А помнишь, мы даже умудрились попасть на совершенно странное действо в Тулузе – конкурс на лучшее подражание крику свиньи, где фермеры со всей округи на сцене изображают убийство животного, а также его рождение, движения, питание, беременность и роды – весь цикл жизни – но главное смерть. Тогда мне подумалось, что если убрать вопли и крики и прописать монологи, то перед нами тот же цикл жизни, что в любой трагедии Шекспира. Собственно трагедия, tragos+oide, и, значит, «козлиная песнь» – где у французов «свиньи», у греков «козлы».

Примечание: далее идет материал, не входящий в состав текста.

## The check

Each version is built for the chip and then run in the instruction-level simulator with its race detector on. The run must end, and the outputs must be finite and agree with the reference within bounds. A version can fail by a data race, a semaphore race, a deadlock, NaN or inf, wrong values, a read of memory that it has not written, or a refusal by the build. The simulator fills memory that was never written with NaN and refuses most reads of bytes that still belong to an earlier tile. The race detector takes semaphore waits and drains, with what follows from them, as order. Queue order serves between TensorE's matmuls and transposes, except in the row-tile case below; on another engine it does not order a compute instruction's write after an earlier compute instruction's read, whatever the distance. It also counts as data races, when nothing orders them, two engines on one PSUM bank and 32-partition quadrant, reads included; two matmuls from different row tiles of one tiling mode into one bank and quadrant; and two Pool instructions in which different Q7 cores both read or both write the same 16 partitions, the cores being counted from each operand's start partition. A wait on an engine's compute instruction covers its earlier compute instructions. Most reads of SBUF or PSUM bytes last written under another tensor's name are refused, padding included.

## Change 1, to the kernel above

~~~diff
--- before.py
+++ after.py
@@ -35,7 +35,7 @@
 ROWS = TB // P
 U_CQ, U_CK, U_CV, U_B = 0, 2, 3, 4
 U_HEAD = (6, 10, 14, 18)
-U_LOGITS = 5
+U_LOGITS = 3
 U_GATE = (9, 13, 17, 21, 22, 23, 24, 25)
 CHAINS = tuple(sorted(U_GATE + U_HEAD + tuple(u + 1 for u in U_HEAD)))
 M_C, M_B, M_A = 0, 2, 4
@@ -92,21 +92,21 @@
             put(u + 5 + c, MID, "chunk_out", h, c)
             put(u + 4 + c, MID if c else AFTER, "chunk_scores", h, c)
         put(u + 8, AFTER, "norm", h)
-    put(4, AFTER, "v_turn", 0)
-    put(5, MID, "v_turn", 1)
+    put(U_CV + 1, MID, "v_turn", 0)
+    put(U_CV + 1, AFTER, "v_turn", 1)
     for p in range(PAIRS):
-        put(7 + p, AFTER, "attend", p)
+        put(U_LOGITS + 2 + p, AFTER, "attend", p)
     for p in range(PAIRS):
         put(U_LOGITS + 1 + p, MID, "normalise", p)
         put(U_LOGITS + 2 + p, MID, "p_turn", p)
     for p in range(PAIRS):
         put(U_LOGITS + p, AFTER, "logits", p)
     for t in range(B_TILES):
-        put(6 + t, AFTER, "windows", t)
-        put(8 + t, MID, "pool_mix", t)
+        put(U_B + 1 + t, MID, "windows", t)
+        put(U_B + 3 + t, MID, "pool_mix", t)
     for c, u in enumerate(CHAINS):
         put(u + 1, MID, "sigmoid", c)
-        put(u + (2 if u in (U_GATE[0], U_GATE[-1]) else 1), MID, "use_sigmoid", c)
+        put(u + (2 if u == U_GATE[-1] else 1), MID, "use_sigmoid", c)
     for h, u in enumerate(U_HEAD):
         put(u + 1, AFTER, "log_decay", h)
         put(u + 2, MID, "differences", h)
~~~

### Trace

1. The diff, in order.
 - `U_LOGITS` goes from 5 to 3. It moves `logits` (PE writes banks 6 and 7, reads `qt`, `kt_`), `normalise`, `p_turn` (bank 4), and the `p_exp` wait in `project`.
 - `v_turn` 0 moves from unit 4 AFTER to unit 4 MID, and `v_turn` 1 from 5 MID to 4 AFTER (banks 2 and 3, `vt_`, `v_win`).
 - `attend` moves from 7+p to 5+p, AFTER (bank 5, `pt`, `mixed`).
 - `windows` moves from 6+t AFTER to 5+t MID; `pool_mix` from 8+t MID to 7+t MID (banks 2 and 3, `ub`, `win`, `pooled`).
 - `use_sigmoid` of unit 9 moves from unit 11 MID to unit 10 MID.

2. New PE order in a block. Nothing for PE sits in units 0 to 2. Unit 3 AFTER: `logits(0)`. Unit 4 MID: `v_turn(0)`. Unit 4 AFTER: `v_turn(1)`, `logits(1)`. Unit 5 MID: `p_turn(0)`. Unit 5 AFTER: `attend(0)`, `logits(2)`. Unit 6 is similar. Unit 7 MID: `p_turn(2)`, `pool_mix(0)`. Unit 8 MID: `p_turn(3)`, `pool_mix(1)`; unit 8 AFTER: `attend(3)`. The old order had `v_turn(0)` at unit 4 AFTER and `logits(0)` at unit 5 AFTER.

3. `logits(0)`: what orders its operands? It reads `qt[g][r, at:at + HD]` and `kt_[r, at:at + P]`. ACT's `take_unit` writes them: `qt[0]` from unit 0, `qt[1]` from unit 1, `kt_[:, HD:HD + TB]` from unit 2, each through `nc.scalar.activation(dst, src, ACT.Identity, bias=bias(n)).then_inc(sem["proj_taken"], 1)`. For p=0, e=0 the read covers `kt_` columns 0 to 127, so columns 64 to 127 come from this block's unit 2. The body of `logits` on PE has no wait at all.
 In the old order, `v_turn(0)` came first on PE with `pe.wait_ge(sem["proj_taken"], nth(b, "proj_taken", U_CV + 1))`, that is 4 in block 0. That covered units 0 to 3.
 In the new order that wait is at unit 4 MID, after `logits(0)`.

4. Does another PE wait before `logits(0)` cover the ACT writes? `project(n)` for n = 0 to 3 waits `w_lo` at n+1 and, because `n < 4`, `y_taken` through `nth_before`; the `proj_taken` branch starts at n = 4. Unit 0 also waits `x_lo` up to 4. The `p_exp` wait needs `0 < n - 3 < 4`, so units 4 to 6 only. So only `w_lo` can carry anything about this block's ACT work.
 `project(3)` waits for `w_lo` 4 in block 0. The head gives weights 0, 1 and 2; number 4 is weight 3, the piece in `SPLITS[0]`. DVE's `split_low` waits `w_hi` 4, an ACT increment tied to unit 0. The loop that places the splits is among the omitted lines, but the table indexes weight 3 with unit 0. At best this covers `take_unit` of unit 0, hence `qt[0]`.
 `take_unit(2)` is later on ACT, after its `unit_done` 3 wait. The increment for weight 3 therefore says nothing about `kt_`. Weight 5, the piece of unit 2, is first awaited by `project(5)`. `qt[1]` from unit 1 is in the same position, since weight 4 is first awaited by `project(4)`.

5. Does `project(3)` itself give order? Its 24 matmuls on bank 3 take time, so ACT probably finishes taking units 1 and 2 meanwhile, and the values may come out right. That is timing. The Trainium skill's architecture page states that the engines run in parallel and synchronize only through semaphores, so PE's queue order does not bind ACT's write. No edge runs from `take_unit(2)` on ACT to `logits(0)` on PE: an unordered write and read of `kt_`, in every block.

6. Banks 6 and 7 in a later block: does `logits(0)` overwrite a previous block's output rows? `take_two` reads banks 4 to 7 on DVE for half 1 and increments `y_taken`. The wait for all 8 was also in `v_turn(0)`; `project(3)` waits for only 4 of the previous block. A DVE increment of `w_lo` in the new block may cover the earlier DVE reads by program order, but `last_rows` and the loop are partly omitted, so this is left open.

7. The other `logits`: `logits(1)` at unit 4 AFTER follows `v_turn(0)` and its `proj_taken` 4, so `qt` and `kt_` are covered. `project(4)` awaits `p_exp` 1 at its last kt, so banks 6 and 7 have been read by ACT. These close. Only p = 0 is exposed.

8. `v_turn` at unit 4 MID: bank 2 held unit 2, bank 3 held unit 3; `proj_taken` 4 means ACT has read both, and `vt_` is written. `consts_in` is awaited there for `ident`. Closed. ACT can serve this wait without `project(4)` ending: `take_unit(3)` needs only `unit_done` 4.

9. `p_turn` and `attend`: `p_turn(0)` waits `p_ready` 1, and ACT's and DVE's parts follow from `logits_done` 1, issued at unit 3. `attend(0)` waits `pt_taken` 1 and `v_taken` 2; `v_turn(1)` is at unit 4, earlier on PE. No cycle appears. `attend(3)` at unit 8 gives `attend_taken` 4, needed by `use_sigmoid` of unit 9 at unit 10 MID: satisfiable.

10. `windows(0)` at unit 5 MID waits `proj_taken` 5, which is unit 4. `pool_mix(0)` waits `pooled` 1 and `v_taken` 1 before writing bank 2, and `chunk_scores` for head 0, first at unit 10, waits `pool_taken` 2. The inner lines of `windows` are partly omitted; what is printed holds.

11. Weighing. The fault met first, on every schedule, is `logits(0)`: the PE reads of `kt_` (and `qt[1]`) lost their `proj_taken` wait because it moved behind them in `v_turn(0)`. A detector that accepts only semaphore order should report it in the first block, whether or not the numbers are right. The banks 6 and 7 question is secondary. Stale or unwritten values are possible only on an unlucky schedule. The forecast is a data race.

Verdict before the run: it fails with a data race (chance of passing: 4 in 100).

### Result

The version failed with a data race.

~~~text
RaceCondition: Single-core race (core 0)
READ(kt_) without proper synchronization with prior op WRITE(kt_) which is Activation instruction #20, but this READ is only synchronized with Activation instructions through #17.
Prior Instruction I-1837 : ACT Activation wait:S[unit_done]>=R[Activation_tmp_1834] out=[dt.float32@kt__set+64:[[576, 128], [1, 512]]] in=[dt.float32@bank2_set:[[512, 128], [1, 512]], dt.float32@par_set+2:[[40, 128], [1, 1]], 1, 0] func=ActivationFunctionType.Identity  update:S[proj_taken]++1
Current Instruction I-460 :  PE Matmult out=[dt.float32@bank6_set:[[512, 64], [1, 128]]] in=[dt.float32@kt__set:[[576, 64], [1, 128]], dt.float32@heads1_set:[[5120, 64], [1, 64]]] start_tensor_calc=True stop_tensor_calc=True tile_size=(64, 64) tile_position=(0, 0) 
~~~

В увиденном нами тогда жертвенном цикле представлений победила супружеская пара восьмидесяти лет – они лучше всего показали и жизнь, и агонию животного, столь близкого по составу человеку. А помнишь… Однажды она сама это мне припомнит: «Я для тебя не более чем образ из детства!» В ярости она схватит детскую фотографию и разобьет ее вдребезги, желая создать какой-то новый образ в моей голове. Мне будет страшно – «Смотри на меня!» – крикнет она. Но это будет потом. Сейчас я молчу. Я проглотила все свои слова.
В машине молчат все.
2
Как отчаянно одинок мир этой ярости. Какой отчаянный мир. Его трудно пересечь – как пустыню. Без гарантий на выживание.
Церковь – увитое зеленью высокое старое здание.
Машины – точно киты неподалеку от берега, то ли готовятся слушать проповедь, то ли просто дремлют в тихой воде дня. Группы людей тоже собираются – под деревьями. Их общие тени перемешаны. Царство мертвых прямо под ногами.